What is needed: Lines containing "more": state how many there are in these entries, and write only that number.
══════
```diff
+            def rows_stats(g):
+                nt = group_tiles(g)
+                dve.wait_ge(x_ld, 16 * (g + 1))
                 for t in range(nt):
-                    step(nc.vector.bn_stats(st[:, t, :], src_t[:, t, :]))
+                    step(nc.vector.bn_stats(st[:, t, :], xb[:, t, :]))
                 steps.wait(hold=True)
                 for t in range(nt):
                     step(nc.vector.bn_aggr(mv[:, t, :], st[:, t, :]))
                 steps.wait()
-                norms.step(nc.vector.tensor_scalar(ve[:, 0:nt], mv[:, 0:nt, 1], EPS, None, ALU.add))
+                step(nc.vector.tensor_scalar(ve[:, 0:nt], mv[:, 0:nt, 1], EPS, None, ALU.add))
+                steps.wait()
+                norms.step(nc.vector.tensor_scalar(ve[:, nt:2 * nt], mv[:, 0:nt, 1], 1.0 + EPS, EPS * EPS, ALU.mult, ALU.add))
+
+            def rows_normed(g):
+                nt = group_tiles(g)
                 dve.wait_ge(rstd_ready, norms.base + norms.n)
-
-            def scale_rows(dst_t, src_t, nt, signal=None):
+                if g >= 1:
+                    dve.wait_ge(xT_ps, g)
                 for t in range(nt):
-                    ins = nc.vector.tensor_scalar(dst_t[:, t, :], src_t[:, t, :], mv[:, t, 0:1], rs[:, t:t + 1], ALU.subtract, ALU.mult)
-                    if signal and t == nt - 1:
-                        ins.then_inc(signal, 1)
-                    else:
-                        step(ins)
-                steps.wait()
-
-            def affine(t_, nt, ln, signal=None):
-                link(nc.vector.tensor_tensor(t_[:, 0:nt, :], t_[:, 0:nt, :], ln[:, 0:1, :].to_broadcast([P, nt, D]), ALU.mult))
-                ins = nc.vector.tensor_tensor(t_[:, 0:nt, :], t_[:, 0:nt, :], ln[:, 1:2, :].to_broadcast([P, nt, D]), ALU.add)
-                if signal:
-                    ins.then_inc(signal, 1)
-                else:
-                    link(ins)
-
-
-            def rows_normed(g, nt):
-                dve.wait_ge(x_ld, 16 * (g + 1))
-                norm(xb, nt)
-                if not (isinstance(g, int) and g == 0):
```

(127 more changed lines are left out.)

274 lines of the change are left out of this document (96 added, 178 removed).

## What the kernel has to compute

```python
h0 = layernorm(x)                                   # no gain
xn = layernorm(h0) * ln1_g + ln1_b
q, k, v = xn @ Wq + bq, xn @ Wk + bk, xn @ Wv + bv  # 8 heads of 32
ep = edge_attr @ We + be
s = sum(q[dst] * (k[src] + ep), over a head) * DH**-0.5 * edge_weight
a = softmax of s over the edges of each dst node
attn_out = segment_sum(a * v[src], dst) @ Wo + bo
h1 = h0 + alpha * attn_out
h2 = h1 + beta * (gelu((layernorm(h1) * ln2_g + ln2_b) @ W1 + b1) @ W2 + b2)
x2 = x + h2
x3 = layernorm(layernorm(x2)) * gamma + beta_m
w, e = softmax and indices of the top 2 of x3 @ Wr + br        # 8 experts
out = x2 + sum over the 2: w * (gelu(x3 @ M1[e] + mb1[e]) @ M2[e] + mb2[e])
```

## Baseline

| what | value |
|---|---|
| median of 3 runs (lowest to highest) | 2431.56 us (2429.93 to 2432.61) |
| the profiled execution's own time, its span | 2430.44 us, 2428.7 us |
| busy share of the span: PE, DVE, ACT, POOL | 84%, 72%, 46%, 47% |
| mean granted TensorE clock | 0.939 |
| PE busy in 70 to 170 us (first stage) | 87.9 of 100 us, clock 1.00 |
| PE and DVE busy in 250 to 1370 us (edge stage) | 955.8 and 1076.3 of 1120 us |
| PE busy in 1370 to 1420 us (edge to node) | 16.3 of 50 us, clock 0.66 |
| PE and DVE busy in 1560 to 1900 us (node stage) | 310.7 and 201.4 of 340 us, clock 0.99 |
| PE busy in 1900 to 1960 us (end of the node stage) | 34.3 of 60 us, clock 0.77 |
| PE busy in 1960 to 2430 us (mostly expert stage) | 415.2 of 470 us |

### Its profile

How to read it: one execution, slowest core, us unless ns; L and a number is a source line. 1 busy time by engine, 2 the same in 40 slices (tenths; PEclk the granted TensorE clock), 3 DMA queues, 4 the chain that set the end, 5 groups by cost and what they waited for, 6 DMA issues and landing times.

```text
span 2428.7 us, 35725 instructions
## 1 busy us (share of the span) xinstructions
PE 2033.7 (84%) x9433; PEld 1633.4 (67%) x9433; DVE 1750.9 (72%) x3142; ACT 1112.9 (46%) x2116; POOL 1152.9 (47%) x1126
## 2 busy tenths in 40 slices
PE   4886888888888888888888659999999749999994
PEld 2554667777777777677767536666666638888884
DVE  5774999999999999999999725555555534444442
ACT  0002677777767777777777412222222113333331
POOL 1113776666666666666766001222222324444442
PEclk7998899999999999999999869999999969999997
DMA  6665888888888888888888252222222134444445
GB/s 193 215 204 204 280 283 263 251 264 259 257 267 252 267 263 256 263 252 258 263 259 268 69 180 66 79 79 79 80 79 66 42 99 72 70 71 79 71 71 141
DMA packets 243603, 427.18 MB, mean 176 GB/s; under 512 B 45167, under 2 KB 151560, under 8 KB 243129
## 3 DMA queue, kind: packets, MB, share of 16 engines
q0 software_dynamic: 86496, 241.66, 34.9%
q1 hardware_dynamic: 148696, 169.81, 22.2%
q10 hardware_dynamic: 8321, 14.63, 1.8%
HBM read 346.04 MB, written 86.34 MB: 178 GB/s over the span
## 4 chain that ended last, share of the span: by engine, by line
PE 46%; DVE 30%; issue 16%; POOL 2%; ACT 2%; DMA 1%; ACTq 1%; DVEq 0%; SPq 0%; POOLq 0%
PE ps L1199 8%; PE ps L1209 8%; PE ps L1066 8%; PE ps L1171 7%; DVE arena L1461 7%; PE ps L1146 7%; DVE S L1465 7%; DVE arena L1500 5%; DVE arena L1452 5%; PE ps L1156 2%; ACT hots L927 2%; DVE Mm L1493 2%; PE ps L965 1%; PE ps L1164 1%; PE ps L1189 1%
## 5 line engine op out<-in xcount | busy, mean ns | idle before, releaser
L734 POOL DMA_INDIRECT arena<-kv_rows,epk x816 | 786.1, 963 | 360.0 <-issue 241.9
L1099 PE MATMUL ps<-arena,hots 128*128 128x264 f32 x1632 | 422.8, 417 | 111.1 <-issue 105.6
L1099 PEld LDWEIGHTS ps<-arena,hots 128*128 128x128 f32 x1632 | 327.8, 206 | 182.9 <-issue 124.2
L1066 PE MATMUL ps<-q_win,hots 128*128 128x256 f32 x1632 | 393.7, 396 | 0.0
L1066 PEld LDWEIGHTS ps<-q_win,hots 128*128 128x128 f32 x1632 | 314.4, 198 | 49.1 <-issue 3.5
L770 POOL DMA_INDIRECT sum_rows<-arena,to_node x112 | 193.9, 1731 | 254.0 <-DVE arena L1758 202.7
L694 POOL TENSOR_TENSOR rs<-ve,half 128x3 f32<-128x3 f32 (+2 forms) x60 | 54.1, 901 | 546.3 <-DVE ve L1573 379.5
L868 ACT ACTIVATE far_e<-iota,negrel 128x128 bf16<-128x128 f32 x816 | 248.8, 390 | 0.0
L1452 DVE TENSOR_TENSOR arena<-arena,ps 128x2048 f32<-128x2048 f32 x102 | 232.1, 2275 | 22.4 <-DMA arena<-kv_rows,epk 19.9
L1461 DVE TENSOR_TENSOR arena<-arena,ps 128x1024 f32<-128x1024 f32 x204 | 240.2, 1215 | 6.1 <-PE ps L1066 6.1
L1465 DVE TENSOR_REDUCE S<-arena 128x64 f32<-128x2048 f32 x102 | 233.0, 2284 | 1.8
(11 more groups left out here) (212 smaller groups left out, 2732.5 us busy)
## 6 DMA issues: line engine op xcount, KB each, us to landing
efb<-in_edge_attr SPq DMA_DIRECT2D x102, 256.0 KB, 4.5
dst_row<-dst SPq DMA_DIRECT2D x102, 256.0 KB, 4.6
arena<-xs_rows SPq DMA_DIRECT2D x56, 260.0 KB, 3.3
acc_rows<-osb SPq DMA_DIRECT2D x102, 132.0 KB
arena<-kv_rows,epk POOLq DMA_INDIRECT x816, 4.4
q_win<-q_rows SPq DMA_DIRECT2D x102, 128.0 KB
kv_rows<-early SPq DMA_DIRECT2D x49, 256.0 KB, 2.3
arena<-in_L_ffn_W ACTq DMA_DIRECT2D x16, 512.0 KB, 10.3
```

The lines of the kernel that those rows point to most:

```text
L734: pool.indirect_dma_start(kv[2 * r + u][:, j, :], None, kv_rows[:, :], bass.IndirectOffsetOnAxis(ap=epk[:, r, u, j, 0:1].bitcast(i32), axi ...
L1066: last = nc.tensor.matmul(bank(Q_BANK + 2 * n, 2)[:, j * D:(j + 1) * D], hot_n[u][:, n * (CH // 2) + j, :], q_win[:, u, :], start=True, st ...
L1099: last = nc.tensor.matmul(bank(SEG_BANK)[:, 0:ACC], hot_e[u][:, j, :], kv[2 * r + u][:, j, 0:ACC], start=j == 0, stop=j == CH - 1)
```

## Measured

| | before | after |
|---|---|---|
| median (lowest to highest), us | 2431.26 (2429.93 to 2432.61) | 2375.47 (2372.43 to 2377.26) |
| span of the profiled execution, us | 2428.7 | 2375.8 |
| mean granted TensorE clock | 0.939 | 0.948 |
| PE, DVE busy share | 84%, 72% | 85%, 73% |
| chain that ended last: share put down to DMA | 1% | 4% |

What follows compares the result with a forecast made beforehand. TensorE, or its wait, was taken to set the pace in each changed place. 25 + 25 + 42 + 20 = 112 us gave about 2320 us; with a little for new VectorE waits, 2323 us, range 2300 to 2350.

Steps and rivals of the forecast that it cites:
══════
Written answer: 2